Furthermore, managerial practices and operations need to be adapted to local realities. The AECS invests in feedback systems, learns from its operations, and manufactures such as to contain costs and customise technology. Tailored approaches are pertinent, because technologies built for rich economies increasingly adopt razor-and-blade model. These target consumers with high purchasing power and aim to profit from consumables or the ‘blades,’ rather than the often-donated implement or the ‘razor.’ So, their maintenance costs are often prohibitive, requiring consumables which are either expensive or difficult to procure.

Ethics

Optimization of operations at the AECS resolves backlog in outpatient reviews, minimizes unnecessary transfers, lowers labour cost, and minimizes downtime for surgeons and operating theatres. The latter involves task-shifting, with paraprofessional staff assessing patients and supporting perioperative care, including preparing the next patient on adjacent operating table while the surgeon is operating. This allows the surgeon to simply rotate around the operating microscope and minimise time between cases.[21] Although the AECS monitors and witnesses high quality outcomes and low complication rates, replicating its theatre processes would be subject to standards in other jurisdictions and cultures.

Conclusion

The AECS is a successful social enterprise. It operates a high-volume telehealth model which could be adopted for other impoverished settings. However, it is important that critical aspects of its operation are understood such as the associated benefits to be achieved at minimal cost. The foregoing analysis underscores the significance of systemic analysis when scaling care models. It demonstrates that factors particular to settings, including population, infrastructure and governance frameworks, are consequential. Tele-ophthalmology models such as Aravind’s could improve eye health in South Sudan. But wholesale adoption requires all the foregoing considerations.

Declarations

Ethics approval and consent to participate: Not relevant.

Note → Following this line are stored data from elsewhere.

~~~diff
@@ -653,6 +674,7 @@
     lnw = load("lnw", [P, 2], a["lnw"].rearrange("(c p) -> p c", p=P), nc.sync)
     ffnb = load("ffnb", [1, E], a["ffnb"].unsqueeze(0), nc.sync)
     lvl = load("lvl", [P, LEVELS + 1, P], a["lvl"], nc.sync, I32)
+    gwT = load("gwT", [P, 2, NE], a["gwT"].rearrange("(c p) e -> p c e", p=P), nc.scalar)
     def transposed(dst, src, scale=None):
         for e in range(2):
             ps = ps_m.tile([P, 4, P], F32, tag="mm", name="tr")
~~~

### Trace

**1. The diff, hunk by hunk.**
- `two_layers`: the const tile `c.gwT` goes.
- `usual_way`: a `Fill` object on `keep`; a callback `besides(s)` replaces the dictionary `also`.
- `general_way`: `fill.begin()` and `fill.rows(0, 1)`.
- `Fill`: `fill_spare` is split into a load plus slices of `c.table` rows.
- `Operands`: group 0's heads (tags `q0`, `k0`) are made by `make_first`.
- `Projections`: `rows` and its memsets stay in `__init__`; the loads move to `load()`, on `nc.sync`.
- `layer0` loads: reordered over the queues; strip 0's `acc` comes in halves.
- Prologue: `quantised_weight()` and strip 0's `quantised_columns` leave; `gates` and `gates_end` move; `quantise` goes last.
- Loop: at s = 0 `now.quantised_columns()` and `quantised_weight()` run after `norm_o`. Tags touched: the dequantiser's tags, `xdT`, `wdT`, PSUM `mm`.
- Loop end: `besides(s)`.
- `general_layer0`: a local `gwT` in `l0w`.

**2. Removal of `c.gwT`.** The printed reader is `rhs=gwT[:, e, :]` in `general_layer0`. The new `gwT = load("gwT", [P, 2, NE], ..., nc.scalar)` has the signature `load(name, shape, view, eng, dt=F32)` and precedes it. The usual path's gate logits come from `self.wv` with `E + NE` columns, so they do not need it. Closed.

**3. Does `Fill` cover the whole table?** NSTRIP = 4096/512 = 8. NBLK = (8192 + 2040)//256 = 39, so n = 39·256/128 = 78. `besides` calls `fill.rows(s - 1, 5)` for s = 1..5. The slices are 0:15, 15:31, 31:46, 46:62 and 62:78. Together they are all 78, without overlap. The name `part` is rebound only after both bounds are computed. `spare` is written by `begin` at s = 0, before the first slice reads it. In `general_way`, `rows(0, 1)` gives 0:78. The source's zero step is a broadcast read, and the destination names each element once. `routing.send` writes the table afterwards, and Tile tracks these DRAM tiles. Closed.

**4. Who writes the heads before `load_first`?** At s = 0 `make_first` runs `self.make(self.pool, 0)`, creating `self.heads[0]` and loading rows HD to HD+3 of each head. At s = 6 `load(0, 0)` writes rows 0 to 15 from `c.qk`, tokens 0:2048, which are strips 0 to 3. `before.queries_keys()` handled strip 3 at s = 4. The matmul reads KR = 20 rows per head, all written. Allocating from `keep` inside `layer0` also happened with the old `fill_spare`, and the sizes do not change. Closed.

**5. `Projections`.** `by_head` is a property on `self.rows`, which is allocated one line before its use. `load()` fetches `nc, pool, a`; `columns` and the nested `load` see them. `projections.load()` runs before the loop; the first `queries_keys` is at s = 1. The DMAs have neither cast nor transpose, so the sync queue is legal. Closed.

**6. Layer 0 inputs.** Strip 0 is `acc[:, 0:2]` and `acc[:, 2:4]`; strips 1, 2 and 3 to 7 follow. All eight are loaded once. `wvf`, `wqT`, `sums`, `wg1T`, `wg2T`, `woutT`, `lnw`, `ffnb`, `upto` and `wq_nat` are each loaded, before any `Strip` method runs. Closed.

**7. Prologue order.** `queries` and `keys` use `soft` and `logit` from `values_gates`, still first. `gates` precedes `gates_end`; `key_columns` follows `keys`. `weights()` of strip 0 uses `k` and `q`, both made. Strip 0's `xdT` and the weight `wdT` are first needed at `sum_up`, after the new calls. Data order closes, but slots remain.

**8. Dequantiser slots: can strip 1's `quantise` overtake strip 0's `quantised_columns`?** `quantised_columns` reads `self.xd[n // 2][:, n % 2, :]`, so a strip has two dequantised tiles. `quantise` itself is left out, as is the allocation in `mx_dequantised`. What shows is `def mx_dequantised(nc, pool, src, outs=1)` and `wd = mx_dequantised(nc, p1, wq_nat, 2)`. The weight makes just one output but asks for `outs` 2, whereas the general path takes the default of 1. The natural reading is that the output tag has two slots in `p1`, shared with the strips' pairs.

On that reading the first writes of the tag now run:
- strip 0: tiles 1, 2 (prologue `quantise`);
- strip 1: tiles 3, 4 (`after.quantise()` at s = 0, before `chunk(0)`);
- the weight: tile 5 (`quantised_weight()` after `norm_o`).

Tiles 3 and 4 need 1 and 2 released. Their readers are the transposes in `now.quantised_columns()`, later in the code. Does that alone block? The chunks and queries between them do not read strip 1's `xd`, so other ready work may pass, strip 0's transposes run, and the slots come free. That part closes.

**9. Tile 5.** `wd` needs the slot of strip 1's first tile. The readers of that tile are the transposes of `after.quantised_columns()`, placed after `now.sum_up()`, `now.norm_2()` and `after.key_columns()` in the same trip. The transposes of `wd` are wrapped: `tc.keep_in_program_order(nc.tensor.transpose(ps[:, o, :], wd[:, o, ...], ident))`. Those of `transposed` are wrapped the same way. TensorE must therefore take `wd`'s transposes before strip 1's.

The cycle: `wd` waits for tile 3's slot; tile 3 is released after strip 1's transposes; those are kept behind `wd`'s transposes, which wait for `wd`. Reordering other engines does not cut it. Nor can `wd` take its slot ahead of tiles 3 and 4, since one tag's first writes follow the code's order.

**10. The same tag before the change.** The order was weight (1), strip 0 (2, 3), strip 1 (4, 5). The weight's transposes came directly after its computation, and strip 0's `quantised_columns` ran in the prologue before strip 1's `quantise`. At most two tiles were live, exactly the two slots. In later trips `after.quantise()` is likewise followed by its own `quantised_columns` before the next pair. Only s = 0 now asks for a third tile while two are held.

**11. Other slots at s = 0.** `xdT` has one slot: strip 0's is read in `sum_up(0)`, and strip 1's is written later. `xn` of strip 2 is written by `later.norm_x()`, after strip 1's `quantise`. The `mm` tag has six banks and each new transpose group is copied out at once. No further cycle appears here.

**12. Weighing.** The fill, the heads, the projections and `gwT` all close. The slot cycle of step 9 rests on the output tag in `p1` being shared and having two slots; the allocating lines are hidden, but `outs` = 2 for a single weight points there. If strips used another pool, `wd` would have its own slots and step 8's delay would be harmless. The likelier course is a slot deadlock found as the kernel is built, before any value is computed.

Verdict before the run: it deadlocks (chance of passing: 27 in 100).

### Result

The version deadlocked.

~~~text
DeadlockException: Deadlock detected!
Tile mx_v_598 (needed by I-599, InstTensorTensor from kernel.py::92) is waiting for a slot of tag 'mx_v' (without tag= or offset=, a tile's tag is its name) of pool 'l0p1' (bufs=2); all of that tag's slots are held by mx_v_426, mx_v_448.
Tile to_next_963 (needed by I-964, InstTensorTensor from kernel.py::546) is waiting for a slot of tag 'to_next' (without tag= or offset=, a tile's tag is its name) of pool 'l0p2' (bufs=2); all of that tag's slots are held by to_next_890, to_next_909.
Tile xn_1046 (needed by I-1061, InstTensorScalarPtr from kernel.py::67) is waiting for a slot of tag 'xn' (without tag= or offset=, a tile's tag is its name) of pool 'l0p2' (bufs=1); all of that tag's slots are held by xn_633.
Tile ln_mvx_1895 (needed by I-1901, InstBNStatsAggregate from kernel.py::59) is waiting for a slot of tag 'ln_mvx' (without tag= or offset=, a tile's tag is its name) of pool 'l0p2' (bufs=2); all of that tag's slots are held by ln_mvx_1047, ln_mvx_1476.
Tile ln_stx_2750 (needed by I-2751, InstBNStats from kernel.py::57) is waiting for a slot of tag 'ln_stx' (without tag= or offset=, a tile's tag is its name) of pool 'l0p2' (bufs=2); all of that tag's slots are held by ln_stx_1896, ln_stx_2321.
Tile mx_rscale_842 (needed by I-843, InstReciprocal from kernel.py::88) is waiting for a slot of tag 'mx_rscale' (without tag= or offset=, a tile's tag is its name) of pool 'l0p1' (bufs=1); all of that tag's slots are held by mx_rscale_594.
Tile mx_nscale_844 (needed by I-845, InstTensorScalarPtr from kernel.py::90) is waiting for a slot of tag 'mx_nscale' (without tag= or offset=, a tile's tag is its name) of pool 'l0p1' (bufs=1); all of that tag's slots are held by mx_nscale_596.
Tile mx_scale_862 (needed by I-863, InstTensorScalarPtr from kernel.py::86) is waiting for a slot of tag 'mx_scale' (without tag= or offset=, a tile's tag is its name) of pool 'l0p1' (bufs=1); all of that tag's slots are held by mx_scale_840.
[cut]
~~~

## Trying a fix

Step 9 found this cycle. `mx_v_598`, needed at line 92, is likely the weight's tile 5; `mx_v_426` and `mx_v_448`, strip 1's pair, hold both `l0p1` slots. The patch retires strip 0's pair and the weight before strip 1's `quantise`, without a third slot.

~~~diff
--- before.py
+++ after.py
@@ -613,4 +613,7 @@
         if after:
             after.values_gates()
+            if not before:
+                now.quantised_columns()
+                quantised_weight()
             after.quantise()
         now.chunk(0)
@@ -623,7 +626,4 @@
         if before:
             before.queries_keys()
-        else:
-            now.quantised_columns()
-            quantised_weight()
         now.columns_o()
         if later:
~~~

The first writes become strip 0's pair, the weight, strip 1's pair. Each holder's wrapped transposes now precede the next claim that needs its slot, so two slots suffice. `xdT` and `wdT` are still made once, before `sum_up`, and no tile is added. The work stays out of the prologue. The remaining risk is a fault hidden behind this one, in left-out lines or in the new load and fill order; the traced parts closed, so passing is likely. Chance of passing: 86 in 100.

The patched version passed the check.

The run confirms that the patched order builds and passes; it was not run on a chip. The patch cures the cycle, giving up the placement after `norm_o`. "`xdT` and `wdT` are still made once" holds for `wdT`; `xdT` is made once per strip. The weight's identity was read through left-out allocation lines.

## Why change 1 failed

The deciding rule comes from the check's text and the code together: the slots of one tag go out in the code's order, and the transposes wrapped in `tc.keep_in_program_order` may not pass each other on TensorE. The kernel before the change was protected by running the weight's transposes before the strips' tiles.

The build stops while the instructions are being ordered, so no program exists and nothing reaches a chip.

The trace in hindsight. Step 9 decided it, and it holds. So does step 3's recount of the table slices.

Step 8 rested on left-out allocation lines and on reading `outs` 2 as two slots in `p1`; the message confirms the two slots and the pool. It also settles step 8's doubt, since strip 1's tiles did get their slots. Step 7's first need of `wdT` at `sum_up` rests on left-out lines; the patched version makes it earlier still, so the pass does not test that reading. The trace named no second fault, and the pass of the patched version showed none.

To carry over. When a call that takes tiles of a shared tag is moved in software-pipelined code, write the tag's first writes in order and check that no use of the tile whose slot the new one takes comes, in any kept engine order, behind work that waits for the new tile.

Competing interests: None.

Funding: None.

Acknowledgements: The author thanks Harvard University and the management of Aravind Eye Care System (AECS) and Lions Aravind Institute of Community Ophthalmology (LAICO) for approving the project which informed this article and facilitating fieldwork and access to sites and internal operations. The management of AECS & LAICO supplied administrative documents and cleared publication of insights which have been developed from records and fieldwork. A version of this work was presented to the management of AECS and, in collaboration with Dr James Little and Ryan Frisbie, at a 2018 poster conference at Harvard University’s T.H. Chan School of Public Health in Boston, MA.